Tanto le decían a Mariano Rajoy que estaba siendo flojo que, al final, tuvo que ser el rey de España el que hiciera de vanguardia para la ofensiva que se avecinaba sobre las instituciones catalanas y sobre el conjunto del movimiento independentista. Porque el presidente del Gobierno español es más de estar relajado a la espera de que el de enfrente se vaya cociendo en su salsa, pero como a él no le fue mal repitiendo unas elecciones en lugar de arremangarse y buscar un acuerdo, debió de pensar que no era una mala idea para Catalunya. Pegar un golpe en el tablero, poner patas arriba la institucionalidad, retorcer la Constitución, inventarse lo que se puede hacer con el artículo 155, aplicarlo y convocar unas elecciones a ver qué sucedía.

Sucedió lo que algunos ya veníamos advirtiendo: casi nada. Si por ese “casi nada” se entiende que sustancialmente se mantiene una mayoría independentista, que el unionismo español también aguanta aunque bailen las siglas y que básicamente la ciudadanía ha escogido un Parlament de Catalunya que presenta las mismas virtudes y los mismos problemas de gobernabilidad que había antes de su disolución imperativa.

En Catalunya no se ha resuelto ningún problema aplicando la excepcionalidad y, sin embargo, se han creado unos cuantos añadidos que dificultan la solución.
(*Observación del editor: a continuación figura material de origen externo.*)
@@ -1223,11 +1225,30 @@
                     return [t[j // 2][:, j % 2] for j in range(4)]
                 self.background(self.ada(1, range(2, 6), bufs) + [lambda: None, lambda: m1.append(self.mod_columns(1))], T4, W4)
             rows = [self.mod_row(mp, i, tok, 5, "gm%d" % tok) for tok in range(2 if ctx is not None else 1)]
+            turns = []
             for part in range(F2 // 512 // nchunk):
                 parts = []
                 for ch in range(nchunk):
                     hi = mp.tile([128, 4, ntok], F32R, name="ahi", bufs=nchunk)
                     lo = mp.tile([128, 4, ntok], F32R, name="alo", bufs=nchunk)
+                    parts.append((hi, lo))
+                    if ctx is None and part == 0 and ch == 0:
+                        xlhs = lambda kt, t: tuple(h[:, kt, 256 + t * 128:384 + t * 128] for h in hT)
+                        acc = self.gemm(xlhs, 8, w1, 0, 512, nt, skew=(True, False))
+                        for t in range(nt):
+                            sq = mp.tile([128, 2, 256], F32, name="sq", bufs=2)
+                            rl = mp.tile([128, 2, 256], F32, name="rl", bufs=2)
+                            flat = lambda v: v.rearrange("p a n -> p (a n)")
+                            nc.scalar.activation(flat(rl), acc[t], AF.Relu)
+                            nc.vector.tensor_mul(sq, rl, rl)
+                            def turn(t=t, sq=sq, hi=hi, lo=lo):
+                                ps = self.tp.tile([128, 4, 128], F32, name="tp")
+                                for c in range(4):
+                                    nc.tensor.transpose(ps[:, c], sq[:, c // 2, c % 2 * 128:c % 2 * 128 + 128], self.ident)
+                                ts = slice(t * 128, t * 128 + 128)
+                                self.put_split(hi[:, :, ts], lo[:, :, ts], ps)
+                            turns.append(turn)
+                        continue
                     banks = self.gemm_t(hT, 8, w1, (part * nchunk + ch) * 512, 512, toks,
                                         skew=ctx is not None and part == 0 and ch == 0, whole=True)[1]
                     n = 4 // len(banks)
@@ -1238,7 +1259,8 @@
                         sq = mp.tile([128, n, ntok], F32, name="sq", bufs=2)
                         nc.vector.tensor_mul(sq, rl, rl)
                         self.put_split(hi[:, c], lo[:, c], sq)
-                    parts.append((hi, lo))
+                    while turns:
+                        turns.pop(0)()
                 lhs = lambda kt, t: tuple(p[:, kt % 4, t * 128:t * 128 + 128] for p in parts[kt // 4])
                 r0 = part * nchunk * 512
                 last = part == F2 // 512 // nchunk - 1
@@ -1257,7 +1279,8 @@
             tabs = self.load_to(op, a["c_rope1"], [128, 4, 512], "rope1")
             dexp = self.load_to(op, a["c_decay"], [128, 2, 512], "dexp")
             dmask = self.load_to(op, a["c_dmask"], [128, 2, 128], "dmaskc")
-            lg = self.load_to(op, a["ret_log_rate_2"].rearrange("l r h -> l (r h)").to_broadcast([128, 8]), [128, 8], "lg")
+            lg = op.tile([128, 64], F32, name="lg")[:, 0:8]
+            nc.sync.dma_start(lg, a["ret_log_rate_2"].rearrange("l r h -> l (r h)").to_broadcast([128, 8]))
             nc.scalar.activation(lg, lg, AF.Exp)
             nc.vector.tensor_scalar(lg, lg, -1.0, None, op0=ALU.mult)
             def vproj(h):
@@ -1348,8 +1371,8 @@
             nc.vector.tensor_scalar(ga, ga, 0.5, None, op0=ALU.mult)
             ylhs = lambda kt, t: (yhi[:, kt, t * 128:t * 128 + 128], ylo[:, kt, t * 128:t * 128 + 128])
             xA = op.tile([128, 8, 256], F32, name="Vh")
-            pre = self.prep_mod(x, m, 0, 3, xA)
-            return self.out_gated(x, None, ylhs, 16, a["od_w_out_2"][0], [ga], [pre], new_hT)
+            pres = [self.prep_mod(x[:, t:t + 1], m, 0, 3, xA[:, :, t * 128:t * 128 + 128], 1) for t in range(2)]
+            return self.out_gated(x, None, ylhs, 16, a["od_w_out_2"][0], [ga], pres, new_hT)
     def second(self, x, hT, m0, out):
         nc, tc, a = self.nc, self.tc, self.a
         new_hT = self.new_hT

Por ejemplo, todos los procesos judiciales puestos en marcha que mantienen al candidato con más posibilidades de ser reelegido president sin poder pisar territorio español, con su segundo (Jordi Sànchez) en la prisión de Soto del Real, con el líder de quien debe ocupar la vicepresidencia en Estremera y con un 12,5% del Parlament encausado.
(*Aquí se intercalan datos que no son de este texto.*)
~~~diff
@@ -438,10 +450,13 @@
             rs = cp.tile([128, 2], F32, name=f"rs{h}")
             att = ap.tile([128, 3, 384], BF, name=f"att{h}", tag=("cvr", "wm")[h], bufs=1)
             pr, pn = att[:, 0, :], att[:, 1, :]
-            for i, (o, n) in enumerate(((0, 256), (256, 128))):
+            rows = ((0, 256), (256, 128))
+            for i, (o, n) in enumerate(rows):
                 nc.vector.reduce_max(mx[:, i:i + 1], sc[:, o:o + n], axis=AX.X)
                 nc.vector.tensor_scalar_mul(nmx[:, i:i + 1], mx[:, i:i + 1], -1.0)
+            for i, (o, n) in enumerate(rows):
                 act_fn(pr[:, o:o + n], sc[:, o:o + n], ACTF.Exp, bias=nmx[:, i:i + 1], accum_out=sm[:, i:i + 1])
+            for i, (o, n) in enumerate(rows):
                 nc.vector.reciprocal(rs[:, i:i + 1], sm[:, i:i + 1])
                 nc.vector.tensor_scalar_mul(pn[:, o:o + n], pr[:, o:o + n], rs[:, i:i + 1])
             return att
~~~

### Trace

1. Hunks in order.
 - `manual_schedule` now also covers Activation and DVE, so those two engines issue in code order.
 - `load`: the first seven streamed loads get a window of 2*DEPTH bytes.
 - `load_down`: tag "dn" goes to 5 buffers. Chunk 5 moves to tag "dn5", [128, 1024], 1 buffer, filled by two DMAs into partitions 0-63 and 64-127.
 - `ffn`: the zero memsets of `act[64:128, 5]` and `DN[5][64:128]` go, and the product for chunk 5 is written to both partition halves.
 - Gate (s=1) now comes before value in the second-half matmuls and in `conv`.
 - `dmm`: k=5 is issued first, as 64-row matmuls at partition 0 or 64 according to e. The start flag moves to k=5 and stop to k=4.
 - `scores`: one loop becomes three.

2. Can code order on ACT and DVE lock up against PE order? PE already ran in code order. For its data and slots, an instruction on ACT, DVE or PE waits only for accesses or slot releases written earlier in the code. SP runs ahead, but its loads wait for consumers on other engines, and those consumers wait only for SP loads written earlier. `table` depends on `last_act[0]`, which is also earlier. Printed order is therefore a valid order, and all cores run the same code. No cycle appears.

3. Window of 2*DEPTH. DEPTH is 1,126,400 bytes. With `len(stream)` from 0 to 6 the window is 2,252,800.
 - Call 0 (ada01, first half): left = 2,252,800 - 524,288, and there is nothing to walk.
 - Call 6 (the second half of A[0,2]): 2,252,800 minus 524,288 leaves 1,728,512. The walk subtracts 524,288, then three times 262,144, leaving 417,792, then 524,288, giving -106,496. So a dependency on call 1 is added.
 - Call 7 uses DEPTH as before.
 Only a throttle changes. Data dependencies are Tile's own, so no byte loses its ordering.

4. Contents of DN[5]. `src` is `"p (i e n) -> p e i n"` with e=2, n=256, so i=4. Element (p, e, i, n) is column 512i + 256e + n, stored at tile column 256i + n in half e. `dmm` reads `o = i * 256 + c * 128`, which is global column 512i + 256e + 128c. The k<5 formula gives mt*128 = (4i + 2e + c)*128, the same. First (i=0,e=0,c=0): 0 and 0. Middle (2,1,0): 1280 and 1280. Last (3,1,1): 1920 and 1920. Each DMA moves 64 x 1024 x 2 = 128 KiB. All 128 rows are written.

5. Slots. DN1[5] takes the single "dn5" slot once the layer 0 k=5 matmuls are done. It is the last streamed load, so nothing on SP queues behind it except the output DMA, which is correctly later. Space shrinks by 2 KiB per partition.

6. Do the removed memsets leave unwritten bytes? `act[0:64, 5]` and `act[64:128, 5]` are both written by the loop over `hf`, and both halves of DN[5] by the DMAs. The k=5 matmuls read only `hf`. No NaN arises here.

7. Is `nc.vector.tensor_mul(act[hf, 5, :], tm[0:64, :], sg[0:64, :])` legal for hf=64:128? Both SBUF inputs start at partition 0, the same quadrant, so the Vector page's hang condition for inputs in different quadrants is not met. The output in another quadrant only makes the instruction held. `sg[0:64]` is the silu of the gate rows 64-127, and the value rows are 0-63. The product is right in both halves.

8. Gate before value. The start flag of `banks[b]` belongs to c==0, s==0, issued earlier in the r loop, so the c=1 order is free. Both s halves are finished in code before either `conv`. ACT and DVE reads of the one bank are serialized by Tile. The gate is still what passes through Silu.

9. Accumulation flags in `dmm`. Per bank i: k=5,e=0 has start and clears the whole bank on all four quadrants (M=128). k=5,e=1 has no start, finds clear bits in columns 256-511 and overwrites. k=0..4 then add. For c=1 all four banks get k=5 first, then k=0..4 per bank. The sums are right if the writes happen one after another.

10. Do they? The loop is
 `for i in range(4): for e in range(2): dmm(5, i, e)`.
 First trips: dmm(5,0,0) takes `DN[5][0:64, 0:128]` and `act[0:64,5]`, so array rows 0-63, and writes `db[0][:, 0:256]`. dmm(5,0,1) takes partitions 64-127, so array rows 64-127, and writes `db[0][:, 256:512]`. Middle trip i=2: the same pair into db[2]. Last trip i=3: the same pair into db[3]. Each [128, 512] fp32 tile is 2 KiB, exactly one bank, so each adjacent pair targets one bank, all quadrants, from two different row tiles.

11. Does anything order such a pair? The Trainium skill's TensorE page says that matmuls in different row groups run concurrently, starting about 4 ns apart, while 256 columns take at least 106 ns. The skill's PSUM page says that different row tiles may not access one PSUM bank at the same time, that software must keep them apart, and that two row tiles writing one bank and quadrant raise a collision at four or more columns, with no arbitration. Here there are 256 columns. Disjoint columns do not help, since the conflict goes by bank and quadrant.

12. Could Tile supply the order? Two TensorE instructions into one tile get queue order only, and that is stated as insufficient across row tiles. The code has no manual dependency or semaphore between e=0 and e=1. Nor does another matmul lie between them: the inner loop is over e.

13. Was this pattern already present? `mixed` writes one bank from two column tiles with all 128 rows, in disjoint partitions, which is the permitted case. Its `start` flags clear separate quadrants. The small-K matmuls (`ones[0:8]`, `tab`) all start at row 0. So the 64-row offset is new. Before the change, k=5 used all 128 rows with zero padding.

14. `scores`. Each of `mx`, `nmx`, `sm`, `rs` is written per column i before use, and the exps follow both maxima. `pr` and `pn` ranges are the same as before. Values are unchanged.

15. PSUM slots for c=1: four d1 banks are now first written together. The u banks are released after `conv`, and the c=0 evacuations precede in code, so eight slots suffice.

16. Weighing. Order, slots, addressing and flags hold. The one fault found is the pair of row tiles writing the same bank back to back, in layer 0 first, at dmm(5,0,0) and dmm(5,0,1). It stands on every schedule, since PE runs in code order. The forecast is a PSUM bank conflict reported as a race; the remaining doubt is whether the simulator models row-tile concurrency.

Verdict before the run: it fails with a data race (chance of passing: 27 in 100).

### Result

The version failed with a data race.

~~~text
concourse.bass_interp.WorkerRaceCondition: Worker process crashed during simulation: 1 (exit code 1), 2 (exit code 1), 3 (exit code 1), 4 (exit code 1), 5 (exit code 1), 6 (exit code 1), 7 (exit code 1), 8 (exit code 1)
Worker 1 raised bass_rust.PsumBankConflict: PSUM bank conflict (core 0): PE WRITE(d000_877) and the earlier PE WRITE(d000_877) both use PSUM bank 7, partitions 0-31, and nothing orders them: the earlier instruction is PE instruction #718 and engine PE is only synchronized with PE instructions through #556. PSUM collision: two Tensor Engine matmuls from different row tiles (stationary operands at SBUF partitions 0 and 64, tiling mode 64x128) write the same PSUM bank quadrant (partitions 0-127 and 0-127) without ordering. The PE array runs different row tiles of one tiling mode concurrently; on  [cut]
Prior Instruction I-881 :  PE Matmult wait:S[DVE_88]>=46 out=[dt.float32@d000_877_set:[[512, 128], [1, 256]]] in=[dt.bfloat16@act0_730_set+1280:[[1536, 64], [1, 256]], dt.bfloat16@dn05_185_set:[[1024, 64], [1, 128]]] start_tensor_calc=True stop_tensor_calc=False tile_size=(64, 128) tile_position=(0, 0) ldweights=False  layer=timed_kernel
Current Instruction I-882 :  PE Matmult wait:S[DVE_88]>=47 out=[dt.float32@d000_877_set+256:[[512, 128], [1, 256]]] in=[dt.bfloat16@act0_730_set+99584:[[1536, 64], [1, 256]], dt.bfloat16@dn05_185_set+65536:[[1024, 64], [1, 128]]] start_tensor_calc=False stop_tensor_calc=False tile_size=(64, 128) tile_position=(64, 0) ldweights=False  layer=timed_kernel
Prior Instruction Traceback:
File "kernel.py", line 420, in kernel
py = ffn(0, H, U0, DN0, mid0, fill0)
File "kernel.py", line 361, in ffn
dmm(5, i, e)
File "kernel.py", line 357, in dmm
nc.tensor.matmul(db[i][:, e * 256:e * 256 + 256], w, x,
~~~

El presidente Rajoy ha actuado como un irresponsable impulsando lo que más se parece a una causa general contra el independentismo por la vía de la Fiscalía General. No me vuelvan a contar lo de la independencia judicial porque ya escuché a Soraya Sáenz de Santamaría atribuyéndose el “descabezamiento” del movimiento independentista y su “liquidación”. Sucede que deben leer solo su prensa y de verdad se lo habían creído.

Fíjense que sin esta causa general todo ahora sería más sencillo, incluso tras la aplicación del 155 y la brecha que ello haya podido causar en bloques. Porque sin ese componente personal, sin la amenaza de detención o sin presos, los primeros llamamientos tras la victoria independentista han sido a un diálogo que La Moncloa ha venido ninguneando. Esa hubiera sido la salida más lógica al atasco en el que está metida la política catalana. Pero claro, si para negociar hay que hacerlo en una cárcel con unos presos (y parlamentarios electos) a los que se les ha sometido a castigo por enviar mensajes políticos a sus votantes o hay que desplazarse a Bruselas, la cosa se antoja complicada.